El miércoles pasado, una estructura metálica en uno de los túneles de las obras de soterramiento de la M-30 de Madrid se derrumbó e hirió a cuatro obreros. Uno de ellos, Rachid Lockia, permanece en estado crítico. A medida que se añaden informaciones, empeora la perspectiva del accidente. Por ejemplo, desde septiembre de 2004 las obras de la M-30 han registrado cinco muertos, y de poco consuelo sirve que el Ayuntamiento de Madrid, dirigido por Alberto Ruiz-Gallardón, puntualice que el índice de siniestralidad es inferior al del resto de la región. Faltaría más, tratándose de una inversión municipal exhaustivamente planificada -o así debería ser-, vigilada por la opinión pública y con un presupuesto de unos 3.000 millones que bien puede calificarse de holgado.
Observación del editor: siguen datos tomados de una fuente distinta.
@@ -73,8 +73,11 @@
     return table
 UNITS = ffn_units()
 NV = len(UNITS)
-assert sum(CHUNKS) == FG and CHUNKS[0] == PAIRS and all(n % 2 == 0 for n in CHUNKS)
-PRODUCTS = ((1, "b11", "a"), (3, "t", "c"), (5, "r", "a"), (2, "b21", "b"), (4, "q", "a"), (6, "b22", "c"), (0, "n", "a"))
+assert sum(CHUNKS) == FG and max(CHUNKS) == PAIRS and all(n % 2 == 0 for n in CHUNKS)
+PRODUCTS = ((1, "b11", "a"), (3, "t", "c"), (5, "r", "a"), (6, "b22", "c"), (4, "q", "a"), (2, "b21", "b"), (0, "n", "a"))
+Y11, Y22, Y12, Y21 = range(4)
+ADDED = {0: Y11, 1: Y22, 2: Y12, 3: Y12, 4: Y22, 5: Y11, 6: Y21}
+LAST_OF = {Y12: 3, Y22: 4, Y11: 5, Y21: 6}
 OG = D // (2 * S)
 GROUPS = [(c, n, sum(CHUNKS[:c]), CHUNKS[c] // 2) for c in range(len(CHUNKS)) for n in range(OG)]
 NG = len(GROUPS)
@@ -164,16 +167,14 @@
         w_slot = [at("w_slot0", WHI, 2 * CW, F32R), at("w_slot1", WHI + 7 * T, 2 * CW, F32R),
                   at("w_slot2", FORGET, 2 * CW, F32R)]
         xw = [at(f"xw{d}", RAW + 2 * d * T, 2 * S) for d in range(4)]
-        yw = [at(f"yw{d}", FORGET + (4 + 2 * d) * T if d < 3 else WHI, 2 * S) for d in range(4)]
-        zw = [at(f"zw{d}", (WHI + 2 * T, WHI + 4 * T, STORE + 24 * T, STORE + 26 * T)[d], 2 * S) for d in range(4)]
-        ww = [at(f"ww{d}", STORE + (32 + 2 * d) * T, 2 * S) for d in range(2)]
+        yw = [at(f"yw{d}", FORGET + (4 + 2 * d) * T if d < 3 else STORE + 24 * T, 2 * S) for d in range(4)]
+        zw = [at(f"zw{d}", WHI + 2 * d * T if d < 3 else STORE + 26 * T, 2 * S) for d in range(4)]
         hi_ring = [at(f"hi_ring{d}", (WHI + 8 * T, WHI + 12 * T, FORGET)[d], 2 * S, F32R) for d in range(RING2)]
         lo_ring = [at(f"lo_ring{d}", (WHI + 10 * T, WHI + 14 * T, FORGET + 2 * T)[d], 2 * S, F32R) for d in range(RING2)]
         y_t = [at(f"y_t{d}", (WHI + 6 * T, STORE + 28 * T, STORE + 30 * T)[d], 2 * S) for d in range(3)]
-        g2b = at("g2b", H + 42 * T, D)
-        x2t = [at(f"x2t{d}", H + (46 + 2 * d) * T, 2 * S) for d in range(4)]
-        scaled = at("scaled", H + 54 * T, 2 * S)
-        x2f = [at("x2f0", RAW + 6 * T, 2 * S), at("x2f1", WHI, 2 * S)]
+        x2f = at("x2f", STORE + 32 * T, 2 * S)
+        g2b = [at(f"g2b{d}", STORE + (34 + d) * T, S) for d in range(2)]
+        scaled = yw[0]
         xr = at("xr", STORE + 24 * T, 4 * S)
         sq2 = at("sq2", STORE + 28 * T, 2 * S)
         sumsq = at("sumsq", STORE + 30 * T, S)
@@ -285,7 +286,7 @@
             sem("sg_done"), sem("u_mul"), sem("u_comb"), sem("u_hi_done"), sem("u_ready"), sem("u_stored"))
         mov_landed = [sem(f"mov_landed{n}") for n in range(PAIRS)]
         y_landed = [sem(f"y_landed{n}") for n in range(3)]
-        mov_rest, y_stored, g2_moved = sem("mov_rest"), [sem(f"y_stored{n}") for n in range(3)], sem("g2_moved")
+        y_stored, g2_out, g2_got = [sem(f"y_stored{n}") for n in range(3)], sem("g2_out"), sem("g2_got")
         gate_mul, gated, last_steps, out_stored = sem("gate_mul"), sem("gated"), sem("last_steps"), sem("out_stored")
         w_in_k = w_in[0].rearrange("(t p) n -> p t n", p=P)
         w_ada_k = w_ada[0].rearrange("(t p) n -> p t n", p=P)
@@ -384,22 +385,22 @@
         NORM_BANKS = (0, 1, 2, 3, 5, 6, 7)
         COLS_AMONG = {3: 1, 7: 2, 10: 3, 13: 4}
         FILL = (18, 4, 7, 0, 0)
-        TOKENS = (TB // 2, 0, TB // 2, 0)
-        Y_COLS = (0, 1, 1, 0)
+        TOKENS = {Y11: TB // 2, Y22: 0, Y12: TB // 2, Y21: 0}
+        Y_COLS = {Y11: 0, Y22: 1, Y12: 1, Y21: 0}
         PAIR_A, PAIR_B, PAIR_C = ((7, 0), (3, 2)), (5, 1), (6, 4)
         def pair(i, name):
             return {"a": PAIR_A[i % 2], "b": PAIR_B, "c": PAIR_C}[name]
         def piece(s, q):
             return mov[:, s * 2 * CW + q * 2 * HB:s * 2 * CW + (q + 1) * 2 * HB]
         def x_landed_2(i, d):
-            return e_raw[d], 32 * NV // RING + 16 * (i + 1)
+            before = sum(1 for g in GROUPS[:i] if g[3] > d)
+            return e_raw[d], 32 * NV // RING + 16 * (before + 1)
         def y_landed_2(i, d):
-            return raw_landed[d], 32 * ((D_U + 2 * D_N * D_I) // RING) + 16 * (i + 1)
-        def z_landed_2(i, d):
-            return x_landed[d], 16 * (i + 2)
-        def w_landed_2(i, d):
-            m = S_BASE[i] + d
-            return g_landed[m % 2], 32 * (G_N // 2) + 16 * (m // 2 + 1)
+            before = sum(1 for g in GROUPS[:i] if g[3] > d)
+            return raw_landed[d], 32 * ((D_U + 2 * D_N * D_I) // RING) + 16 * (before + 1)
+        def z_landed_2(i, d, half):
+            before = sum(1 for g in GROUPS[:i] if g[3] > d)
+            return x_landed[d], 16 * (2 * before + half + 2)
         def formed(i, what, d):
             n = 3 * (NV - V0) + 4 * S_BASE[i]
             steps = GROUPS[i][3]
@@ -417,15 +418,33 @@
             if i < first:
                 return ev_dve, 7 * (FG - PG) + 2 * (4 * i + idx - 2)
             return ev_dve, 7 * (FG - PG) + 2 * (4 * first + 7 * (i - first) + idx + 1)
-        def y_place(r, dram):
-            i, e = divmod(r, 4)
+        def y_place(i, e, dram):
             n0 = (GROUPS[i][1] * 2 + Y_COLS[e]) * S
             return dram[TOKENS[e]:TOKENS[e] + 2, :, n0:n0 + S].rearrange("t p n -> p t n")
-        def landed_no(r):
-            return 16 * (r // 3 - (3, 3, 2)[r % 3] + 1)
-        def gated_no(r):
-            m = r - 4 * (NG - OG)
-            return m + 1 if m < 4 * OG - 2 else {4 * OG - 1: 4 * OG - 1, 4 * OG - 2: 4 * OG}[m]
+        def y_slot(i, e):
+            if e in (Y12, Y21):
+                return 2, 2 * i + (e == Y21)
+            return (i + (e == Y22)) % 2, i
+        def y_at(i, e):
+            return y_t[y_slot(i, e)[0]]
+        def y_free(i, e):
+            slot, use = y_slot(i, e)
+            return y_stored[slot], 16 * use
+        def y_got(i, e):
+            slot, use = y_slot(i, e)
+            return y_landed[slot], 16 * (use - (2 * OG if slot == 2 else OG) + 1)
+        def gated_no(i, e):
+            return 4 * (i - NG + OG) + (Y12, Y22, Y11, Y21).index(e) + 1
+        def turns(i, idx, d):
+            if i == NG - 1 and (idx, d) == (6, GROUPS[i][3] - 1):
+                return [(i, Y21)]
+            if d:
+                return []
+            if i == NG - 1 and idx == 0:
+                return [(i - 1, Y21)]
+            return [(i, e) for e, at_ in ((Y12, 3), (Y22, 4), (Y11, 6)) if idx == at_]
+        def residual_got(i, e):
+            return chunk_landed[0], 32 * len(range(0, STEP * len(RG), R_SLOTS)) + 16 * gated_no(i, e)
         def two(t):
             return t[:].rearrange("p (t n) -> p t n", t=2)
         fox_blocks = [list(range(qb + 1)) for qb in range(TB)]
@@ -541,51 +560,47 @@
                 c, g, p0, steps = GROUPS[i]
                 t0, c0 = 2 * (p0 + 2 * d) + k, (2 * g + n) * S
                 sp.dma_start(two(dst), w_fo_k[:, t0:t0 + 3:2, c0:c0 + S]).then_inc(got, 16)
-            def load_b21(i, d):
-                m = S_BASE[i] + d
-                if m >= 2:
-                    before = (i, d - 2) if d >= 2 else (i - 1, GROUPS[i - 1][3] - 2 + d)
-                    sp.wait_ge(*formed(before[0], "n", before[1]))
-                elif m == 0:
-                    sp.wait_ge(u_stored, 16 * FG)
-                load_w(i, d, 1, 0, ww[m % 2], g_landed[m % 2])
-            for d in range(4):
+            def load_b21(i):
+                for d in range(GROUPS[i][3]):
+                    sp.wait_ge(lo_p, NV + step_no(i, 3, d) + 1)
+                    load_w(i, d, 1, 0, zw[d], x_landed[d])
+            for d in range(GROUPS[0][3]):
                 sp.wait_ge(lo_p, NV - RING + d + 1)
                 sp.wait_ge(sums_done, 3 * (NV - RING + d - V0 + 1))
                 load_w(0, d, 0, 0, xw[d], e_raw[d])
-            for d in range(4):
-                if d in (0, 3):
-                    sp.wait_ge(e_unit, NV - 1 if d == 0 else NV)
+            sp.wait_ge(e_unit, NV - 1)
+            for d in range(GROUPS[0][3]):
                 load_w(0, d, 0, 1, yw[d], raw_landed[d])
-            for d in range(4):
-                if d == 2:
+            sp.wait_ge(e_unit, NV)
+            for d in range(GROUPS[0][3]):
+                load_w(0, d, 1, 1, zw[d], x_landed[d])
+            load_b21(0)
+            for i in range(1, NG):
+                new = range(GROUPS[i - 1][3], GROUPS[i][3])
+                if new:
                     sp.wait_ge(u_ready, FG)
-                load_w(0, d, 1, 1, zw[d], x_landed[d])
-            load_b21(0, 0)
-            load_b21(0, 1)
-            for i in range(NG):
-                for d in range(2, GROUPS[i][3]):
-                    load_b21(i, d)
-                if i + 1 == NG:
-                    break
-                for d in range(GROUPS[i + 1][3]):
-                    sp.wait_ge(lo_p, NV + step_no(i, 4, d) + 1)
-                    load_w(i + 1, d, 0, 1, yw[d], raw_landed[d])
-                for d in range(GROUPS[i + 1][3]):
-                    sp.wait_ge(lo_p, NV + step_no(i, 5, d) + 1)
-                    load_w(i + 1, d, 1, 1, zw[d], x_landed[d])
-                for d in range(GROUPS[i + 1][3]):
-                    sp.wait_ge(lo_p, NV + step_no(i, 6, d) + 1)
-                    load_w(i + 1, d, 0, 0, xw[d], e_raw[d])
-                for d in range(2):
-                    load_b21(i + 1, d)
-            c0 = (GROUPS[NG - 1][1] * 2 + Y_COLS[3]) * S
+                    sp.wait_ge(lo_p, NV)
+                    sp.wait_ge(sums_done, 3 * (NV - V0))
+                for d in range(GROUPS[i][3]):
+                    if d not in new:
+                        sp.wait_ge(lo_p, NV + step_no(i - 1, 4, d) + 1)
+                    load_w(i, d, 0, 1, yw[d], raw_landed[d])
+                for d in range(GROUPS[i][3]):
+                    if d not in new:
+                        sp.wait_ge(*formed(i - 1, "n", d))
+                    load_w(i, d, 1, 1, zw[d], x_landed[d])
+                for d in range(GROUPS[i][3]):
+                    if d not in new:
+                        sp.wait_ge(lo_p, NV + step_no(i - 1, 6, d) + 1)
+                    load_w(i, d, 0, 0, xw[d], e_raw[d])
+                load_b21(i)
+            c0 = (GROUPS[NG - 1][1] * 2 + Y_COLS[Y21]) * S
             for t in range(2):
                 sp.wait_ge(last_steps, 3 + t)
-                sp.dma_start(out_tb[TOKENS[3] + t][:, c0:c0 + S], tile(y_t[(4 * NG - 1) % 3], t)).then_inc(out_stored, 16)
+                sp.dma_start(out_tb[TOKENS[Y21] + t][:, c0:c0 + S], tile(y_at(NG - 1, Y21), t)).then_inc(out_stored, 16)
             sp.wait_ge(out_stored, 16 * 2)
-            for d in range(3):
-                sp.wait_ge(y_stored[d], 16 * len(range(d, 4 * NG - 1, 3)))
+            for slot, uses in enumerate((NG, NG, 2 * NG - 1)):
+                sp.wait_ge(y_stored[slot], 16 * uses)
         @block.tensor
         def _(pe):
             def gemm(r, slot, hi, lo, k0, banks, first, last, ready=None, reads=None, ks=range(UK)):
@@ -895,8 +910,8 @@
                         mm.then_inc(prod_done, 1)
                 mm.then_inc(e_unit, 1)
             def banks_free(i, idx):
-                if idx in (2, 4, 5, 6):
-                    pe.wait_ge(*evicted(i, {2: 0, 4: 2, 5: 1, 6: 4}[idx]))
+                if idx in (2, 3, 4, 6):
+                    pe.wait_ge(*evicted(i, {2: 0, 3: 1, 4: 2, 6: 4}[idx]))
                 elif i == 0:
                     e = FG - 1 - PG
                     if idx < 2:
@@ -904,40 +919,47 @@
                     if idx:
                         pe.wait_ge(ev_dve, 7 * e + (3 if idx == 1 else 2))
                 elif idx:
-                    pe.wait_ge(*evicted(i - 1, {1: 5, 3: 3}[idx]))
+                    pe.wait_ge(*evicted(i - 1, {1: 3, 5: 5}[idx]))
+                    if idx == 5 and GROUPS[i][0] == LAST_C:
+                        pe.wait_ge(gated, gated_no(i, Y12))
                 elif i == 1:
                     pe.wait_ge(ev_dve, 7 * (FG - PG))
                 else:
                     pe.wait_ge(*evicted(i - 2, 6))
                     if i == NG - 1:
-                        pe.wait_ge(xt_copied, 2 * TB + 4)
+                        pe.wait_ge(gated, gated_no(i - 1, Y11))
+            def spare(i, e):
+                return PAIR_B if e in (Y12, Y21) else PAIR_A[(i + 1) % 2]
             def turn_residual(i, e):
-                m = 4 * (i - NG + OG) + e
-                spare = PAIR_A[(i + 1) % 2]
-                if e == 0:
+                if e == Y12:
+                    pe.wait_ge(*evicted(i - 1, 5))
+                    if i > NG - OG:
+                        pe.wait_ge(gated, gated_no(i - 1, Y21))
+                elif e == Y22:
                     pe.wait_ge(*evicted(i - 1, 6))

Para mayor escarnio, la consultora Currie & Brown advirtió recientemente sobre el crecimiento de los accidentes en las obras, al parecer no tan graves como el del miércoles. Las advertencias -Currie & Brown vigila la reforma de la M-30 por cuenta de los bancos financiadores del proyecto- estaban fundadas en "algunas infracciones laborales en medidas de salud y seguridad cometidas por algunos trabajadores" y por el hecho de que "el riesgo de accidentes se incrementa cuando crecen las subcontratas". Las profecías han resultado tristemente acertadas.

¿Era demasiado esperar una siniestralidad nula en la M-30? Evidentemente, no. El Ayuntamiento de Madrid tiene la obligación ineludible de erradicar los accidentes, aunque para ello tenga que renunciar a cumplir el plazo previsto para inaugurar toda la obra (abril de 2007). La seguridad de los trabajadores no puede depender de las prisas municipales. Eso sin mencionar el pésimo ejemplo de control de la siniestralidad que está dando una institución pública.